Jest to różnica między kwotą, jaką ten konsument jest skłonny zapłacić za dane dobro, a kwotą jaką rzeczywiście musi za nie zapłacić. 
Przykładowo, jeśli dla kogoś opłacalny był zakup biletu komunikacji miejskiej za 5 zł, a może go kupić za 2,4 zł, to w takim przypadku nadwyżka konsumenta wynosi 2,6 zł.

Jak obliczyć wartość nadwyżki konsumenta, która wynika z tego, że powszechnie korzystamy z internetu? Jak opisuje The Economist, sposobów na oszacowanie tej wartości jest co najmniej kilka:

1. Ponieważ ceny za dostęp do internetu raczej maleją w czasie, to można porównać, ile konsumenci płacili kiedyś w porównaniu do tego, co płacą teraz - a więc zwiększa się nadwyżka konsumenta.

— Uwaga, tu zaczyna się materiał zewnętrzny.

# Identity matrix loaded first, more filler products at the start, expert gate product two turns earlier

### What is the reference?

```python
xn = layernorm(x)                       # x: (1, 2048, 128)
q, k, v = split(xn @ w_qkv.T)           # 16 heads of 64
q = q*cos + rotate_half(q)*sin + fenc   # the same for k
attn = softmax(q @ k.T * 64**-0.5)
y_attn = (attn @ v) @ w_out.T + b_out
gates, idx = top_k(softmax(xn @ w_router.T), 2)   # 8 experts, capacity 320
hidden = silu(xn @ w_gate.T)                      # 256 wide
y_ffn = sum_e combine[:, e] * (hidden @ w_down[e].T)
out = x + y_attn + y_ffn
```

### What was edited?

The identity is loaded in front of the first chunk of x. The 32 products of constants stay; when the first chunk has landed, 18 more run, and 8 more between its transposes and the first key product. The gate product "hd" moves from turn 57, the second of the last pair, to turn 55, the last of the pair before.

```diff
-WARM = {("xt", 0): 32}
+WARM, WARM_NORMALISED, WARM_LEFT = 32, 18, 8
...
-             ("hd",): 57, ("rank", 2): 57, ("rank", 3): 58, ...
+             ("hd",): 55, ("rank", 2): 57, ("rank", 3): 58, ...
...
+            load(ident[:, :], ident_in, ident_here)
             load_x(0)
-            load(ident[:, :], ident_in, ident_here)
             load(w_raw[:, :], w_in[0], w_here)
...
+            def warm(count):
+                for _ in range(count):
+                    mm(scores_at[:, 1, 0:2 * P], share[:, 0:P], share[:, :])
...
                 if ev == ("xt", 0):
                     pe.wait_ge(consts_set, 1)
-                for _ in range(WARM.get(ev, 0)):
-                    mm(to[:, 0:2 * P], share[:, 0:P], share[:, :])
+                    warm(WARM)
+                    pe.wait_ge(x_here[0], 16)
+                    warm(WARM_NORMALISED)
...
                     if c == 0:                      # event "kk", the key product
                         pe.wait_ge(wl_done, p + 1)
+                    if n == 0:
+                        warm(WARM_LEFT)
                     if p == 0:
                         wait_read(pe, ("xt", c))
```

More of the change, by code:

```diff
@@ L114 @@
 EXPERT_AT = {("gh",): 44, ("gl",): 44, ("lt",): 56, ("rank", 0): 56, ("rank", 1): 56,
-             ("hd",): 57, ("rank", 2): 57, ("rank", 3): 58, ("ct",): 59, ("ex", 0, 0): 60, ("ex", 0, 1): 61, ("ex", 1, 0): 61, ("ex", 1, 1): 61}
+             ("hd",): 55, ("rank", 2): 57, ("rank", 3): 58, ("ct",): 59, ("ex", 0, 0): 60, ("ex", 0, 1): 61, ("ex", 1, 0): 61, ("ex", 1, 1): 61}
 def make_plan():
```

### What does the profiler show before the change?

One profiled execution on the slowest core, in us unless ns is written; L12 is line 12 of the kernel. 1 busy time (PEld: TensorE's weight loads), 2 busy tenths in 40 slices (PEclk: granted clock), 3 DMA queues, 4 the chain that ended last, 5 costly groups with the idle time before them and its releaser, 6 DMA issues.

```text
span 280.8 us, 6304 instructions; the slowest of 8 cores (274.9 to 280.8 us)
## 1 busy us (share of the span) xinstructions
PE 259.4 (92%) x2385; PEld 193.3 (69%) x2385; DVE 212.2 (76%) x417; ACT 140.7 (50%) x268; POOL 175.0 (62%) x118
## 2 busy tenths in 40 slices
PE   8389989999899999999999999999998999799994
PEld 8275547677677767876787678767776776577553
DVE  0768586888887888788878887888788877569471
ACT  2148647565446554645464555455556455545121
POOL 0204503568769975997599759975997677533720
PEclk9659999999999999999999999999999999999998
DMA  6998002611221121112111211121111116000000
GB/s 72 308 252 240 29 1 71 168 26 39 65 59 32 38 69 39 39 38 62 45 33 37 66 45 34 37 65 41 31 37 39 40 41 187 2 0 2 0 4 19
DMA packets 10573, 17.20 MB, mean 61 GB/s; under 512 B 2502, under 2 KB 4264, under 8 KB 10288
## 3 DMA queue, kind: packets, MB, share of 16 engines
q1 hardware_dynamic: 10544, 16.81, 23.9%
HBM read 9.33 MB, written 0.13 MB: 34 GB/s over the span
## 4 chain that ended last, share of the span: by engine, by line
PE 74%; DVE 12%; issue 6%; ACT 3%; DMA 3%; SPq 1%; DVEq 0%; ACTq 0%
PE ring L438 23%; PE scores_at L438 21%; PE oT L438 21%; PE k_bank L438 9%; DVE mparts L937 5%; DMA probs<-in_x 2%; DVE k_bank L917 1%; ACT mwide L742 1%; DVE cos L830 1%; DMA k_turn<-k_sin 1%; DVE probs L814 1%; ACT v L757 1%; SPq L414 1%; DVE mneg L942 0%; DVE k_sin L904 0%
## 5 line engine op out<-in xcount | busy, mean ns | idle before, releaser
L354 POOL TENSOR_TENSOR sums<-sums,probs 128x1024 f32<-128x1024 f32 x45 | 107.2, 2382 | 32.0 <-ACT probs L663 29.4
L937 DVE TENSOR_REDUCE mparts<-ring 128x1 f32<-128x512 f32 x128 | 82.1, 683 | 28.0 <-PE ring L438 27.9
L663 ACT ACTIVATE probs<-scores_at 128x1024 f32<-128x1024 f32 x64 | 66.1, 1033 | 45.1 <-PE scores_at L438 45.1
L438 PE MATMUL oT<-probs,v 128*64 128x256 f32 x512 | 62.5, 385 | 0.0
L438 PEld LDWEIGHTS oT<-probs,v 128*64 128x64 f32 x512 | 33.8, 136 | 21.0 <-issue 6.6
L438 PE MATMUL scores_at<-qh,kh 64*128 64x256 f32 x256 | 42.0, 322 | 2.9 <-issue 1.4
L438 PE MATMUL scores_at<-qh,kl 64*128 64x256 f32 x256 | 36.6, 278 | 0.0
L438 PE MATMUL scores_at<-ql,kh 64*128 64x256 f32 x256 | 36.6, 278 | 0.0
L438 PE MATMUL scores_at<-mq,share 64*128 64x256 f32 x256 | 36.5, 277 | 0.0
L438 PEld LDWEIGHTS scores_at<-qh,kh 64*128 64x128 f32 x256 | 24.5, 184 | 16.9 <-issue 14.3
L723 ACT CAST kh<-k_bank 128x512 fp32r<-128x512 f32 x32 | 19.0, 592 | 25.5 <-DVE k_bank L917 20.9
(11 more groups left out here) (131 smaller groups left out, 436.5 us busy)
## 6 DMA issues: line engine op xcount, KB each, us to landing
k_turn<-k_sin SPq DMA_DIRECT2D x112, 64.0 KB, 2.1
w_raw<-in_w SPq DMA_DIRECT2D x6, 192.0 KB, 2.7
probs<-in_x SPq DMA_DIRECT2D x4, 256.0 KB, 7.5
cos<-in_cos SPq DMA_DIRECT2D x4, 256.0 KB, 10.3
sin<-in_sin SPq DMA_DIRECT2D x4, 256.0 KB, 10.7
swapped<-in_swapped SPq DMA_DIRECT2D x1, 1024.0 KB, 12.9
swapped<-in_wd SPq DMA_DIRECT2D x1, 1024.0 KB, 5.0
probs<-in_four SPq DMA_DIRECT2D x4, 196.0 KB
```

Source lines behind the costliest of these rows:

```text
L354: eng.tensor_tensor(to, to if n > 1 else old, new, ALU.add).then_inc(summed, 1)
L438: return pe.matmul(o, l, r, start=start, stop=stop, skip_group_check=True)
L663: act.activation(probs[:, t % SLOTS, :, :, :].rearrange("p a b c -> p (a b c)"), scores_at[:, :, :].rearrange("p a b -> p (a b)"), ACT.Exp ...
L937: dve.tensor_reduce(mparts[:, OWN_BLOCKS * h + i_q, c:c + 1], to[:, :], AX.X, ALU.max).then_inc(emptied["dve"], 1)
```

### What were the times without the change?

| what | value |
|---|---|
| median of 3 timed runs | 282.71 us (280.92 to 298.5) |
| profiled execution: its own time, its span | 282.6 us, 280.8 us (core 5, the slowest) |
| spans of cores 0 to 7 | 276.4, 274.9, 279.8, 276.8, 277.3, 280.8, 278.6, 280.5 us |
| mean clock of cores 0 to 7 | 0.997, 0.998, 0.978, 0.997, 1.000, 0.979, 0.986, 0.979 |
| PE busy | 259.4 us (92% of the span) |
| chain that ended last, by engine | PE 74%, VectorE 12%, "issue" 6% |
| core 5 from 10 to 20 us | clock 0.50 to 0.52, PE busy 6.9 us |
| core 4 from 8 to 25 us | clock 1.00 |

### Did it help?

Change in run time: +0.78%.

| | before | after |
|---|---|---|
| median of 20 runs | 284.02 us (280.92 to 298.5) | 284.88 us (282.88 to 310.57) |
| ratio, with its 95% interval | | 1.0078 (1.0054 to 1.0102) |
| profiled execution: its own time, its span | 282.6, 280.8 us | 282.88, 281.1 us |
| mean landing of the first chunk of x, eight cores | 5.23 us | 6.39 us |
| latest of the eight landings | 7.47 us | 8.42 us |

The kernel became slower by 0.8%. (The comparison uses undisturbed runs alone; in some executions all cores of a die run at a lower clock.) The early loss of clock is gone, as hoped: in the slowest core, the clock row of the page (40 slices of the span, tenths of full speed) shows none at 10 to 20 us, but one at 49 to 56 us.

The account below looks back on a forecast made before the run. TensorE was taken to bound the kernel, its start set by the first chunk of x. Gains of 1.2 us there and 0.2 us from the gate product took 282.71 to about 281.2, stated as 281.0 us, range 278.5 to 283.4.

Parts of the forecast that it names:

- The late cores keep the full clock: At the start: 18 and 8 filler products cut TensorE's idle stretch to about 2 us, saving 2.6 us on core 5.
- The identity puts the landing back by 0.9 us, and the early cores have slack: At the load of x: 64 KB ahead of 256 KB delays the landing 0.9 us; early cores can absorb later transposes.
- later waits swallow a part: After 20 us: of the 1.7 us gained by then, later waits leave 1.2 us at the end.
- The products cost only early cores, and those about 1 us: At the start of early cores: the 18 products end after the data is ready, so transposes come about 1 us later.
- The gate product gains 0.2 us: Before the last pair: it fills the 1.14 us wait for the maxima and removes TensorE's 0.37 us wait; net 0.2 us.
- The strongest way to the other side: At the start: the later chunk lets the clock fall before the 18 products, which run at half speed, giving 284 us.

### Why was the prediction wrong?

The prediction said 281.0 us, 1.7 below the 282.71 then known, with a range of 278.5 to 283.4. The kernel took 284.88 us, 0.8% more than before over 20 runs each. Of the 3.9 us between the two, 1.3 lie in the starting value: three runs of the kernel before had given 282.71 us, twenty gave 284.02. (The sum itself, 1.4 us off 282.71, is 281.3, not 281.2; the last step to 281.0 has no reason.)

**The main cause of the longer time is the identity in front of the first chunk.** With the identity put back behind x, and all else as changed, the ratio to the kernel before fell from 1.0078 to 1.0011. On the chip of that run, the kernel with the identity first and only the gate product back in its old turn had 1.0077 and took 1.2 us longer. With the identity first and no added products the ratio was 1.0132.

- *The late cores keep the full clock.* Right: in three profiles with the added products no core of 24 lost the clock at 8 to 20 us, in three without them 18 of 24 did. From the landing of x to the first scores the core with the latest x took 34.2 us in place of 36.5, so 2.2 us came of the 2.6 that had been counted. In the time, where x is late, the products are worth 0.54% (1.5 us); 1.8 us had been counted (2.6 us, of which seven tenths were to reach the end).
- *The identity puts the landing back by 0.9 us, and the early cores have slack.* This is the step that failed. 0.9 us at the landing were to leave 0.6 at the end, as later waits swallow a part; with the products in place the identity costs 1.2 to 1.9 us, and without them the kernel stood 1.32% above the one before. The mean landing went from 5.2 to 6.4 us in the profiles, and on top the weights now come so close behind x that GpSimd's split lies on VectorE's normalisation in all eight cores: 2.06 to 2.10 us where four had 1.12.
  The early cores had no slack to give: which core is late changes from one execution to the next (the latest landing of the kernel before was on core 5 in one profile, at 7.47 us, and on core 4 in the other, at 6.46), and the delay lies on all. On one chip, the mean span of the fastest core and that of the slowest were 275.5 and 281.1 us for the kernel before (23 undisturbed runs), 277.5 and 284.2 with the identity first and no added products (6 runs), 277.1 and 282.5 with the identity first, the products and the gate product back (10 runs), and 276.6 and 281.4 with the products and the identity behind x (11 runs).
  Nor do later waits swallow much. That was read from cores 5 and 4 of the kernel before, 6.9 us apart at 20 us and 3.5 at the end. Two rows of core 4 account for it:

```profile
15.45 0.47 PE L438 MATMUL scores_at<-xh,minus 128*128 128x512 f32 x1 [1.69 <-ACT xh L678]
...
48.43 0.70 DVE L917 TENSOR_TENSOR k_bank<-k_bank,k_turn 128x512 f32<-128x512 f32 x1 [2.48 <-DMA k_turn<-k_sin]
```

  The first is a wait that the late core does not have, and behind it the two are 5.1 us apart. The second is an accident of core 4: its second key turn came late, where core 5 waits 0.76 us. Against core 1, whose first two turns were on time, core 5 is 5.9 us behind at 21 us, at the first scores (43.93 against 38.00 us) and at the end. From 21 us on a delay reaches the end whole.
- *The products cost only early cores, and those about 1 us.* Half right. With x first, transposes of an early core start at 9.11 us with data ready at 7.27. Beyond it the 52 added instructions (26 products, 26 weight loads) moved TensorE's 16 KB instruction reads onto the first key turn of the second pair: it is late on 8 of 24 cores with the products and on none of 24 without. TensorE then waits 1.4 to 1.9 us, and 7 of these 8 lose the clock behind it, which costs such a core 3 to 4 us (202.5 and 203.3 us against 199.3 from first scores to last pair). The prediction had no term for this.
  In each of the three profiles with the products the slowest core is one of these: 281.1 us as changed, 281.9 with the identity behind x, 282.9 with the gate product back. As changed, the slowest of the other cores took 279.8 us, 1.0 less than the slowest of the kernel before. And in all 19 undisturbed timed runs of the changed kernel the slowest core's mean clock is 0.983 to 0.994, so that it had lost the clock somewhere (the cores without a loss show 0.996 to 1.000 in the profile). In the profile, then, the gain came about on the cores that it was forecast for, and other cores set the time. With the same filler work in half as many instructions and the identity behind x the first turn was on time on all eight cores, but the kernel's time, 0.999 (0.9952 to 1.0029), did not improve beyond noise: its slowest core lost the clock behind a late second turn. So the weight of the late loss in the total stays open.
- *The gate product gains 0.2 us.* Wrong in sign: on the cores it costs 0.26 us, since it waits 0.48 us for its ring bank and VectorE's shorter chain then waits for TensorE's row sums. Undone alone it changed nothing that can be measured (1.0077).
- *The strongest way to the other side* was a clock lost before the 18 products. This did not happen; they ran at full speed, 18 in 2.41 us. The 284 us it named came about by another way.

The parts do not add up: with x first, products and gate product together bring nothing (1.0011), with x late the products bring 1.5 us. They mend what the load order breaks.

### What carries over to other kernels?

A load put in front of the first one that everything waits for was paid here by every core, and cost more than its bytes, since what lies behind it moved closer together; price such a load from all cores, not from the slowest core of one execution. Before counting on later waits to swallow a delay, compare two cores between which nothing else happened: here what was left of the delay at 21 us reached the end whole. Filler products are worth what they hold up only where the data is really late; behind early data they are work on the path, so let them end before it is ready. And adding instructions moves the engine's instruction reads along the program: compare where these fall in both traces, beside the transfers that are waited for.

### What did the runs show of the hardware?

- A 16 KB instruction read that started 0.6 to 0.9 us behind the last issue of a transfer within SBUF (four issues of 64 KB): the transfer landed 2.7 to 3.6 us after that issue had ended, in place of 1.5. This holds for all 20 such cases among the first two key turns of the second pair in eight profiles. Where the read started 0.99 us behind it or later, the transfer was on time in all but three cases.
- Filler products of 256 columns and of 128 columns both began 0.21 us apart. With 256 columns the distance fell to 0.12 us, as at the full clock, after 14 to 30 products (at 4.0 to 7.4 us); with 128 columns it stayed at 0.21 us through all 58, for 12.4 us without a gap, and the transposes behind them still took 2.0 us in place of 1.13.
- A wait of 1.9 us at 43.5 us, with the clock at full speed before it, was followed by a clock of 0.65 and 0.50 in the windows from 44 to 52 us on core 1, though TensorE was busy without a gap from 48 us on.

Używając tej metody Shane Greenstein i Ryan McDevitt obliczyli, że 2006 roku w na szerokopasmowy dostęp do internetu Amerykanie wydali 39 mld $ a nadwyżka konsumenta wyniosła od 5 do 7 mld $. Na podstawie tych wyliczeń skalkulowano, że np. dostęp do Wikipedii odpowiadał za 50 mln $ nadwyżki. Taka metoda z pewnością zaniża wielkość wielkości nadwyżki, ponieważ uwzględnia jedynie obniżkę cen, a uwzględnia tego, ze w internecie pojawiają się nowe usługi i przez to korzystanie z niego jest bardziej wartościowe. Ponadto bierze pod uwagę cenę, jaką wcześniej konsumenci musieli płacić, a nie jaką byli skłonni płacić.
2. Inne podejście opiera się więc po prostu na zapytaniu konsumentów, ile skłonni byliby zapłacić za dostęp do usług, które są obecnie finansowane z wyświetlania reklam. Badanie przeprowadzone przez McKinseya pokazało, że gospodarstwa domowe przeciętne były skłonne płacić ok. 38 euro (50 dolarów) miesięczne za dostęp do określonego zestawu serwisów internetowych. O odjęciu kosztów związanych z reklamami i utraconą prywatnością (w pewnym sensie z tym, że płacimy za te usługi oddając firmom informacje o sobie) McKinsey wyliczył, że finansowane z reklam usługi internetowe wygenerowały nadwyżkę w wysokości 32 mld dolarów w Ameryce i 69 mld euro w Europie. Największą część tego stanowiła poczta elektroniczna, dalej wyszukiwarki i sieci społecznościowe.
3. Kolejną metodą jest obliczenie, ile czasu oszczędzamy korzystając z internetu. Można zbadać, ile czasu zajmuje nam odszukanie odpowiedzi na zwykłe, codzienne pytania (np. dotyczące gotowania), gdy korzystamy z internetu i gdy nie mamy do niego dostępu. W ten sposób badacze z Uniwersytetu z Michigan razem z pracownikami Google oszacowali, że średni użytkownik oszczędza 3,75 minuty dziennie, co przy płacy godzinowej w wysokości 22 $ (średnia płaca w USA) daje 500 dolarów rocznie dla jednego konsumenta i od 65 do 150 mld $ rocznie dla całej gospodarki.
4. Wreszcie ostatnia z opisanych metod przez The Economist polega na obliczeniu wartości czasu spędzanego w sieci. Ponieważ czas, jaki spędzają Amerykanie w internecie wzrasta, to można założyć, że cenią taką aktywność bardziej niż inne. Na tej podstawie Erik Brynjolfsson i Joo Hee Oh oszacowali, że nadwyżka konsumenta w USA w 2011 roku wyniosła 564 mld $, co daje 2600 $ na jednego użytkownika. Gdyby te wartości uwzględnić w PKB, to jego wzrost byłby od 2002 roku wyższy przeciętnie o 0,39 punktu procentowego.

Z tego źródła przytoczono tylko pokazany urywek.